• Exercise instructions:
Retrieve every line from the records in which the word "banks" occurs.

(Data records)
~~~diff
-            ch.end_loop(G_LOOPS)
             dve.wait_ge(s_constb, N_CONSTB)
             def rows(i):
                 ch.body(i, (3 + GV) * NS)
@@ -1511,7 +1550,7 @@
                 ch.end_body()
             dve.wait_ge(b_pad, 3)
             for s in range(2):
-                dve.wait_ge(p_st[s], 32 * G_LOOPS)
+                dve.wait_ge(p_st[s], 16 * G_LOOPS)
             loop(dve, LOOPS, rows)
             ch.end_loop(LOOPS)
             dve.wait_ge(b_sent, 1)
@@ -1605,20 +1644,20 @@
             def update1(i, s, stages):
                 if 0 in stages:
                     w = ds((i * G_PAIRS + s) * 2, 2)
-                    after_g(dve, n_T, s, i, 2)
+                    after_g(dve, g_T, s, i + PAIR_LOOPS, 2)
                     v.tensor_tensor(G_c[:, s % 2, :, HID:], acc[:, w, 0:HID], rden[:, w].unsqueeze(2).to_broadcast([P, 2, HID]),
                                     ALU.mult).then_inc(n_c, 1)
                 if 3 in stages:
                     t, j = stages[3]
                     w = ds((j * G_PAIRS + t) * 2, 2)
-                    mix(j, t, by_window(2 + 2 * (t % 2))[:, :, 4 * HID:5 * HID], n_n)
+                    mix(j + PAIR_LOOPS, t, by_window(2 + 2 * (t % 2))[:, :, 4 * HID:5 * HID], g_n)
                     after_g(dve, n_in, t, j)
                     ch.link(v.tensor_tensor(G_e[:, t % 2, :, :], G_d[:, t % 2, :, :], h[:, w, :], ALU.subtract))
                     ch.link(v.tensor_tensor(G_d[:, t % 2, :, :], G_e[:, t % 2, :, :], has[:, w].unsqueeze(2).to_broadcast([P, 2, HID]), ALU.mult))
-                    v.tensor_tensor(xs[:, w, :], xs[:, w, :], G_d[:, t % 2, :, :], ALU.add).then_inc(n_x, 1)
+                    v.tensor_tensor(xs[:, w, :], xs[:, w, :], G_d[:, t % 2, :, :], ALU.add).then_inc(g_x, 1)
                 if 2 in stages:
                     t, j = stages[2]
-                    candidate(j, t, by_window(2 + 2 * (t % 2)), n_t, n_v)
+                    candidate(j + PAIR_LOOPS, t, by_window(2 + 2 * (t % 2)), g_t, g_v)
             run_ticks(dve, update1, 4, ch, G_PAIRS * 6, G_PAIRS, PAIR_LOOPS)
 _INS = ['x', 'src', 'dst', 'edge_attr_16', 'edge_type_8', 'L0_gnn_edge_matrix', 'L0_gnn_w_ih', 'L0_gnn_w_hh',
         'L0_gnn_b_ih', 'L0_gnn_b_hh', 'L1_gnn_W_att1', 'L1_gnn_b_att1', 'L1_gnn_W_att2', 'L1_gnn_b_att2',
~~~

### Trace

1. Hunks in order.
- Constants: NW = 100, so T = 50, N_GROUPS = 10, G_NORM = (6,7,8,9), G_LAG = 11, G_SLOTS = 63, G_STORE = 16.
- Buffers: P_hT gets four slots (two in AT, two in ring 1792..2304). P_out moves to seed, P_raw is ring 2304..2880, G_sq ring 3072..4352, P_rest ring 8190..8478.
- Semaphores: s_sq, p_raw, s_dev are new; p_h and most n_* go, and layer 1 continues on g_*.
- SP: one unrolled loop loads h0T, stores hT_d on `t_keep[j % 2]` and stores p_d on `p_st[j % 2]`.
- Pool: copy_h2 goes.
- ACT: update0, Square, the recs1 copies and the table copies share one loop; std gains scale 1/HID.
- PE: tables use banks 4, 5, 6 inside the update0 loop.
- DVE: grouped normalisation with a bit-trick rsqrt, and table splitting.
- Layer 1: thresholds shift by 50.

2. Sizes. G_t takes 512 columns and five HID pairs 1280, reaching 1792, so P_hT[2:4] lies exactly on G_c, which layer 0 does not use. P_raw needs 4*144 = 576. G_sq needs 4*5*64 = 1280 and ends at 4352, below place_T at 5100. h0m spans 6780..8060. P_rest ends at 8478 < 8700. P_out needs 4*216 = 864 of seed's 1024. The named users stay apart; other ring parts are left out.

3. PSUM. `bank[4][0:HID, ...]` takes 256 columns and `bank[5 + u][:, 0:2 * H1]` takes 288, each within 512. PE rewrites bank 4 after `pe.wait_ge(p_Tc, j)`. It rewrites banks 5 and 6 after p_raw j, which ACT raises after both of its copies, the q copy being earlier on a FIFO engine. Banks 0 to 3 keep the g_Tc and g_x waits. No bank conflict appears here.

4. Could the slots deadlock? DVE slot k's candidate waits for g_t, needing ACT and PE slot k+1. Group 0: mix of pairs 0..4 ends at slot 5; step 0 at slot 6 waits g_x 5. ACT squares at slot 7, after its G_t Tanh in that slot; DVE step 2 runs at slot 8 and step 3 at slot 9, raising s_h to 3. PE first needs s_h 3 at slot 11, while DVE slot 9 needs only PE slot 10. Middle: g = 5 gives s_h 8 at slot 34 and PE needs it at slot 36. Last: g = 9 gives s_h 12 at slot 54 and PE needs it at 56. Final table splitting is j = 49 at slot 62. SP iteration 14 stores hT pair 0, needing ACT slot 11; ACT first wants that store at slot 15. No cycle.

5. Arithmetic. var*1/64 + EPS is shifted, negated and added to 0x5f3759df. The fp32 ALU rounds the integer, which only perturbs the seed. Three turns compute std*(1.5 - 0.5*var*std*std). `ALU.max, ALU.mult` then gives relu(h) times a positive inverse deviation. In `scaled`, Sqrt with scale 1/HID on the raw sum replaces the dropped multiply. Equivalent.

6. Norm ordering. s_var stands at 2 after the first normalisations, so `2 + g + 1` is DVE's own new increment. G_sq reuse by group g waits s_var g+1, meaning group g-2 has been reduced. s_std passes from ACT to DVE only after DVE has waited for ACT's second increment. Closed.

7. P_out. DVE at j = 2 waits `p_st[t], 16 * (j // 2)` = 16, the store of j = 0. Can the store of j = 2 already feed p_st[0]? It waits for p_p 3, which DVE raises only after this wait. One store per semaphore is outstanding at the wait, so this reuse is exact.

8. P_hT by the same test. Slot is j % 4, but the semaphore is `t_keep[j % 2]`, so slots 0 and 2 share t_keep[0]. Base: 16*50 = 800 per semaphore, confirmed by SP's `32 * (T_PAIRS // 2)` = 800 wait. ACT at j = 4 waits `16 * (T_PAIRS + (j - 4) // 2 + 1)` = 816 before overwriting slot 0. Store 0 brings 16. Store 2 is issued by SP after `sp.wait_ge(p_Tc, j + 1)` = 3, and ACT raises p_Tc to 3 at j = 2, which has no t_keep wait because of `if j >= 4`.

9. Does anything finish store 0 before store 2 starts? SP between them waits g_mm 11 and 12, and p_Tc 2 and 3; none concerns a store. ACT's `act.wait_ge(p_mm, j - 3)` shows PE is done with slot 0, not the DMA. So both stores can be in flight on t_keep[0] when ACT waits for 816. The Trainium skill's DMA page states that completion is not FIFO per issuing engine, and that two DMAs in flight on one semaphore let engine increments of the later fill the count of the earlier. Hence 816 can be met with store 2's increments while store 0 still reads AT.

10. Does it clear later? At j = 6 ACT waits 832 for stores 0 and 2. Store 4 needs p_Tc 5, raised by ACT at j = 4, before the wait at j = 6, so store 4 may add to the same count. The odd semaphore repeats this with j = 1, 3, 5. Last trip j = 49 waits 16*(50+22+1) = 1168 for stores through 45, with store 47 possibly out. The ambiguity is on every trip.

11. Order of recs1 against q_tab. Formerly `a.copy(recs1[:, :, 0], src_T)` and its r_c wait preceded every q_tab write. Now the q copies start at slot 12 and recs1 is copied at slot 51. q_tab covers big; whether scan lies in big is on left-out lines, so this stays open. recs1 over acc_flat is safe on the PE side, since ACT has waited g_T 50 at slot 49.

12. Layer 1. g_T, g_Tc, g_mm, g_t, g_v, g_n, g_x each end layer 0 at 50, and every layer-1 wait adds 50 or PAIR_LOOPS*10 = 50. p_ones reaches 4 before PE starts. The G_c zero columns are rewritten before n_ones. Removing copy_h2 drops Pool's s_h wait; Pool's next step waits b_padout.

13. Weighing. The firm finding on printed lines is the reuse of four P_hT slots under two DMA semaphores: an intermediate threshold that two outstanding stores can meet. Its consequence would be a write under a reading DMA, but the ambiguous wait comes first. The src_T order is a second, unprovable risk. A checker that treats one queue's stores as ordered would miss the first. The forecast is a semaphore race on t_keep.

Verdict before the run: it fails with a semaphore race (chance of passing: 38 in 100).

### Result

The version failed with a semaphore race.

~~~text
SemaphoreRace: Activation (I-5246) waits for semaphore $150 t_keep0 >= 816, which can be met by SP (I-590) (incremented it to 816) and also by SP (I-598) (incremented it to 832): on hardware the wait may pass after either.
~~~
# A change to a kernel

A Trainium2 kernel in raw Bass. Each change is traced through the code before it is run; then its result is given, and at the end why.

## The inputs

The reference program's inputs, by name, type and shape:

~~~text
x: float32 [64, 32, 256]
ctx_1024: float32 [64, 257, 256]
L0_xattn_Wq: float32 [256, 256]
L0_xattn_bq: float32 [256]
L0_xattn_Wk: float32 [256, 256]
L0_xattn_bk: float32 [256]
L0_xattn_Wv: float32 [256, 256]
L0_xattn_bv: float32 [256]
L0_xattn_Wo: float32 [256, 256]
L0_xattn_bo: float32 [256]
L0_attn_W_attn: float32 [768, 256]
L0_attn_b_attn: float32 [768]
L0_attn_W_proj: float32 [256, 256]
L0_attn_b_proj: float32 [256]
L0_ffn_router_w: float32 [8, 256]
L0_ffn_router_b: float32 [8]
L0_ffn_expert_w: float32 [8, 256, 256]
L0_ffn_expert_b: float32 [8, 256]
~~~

• Exercise output:
- PE: tables use banks 4, 5, 6 inside the update0 loop.
3. PSUM. `bank[4][0:HID, ...]` takes 256 columns and `bank[5 + u][:, 0:2 * H1]` takes 288, each within 512. PE rewrites bank 4 after `pe.wait_ge(p_Tc, j)`. It rewrites banks 5 and 6 after p_raw j, which ACT raises after both of its copies, the q copy being earlier on a FIFO engine. Banks 0 to 3 keep the g_Tc and g_x waits. No bank conflict appears here.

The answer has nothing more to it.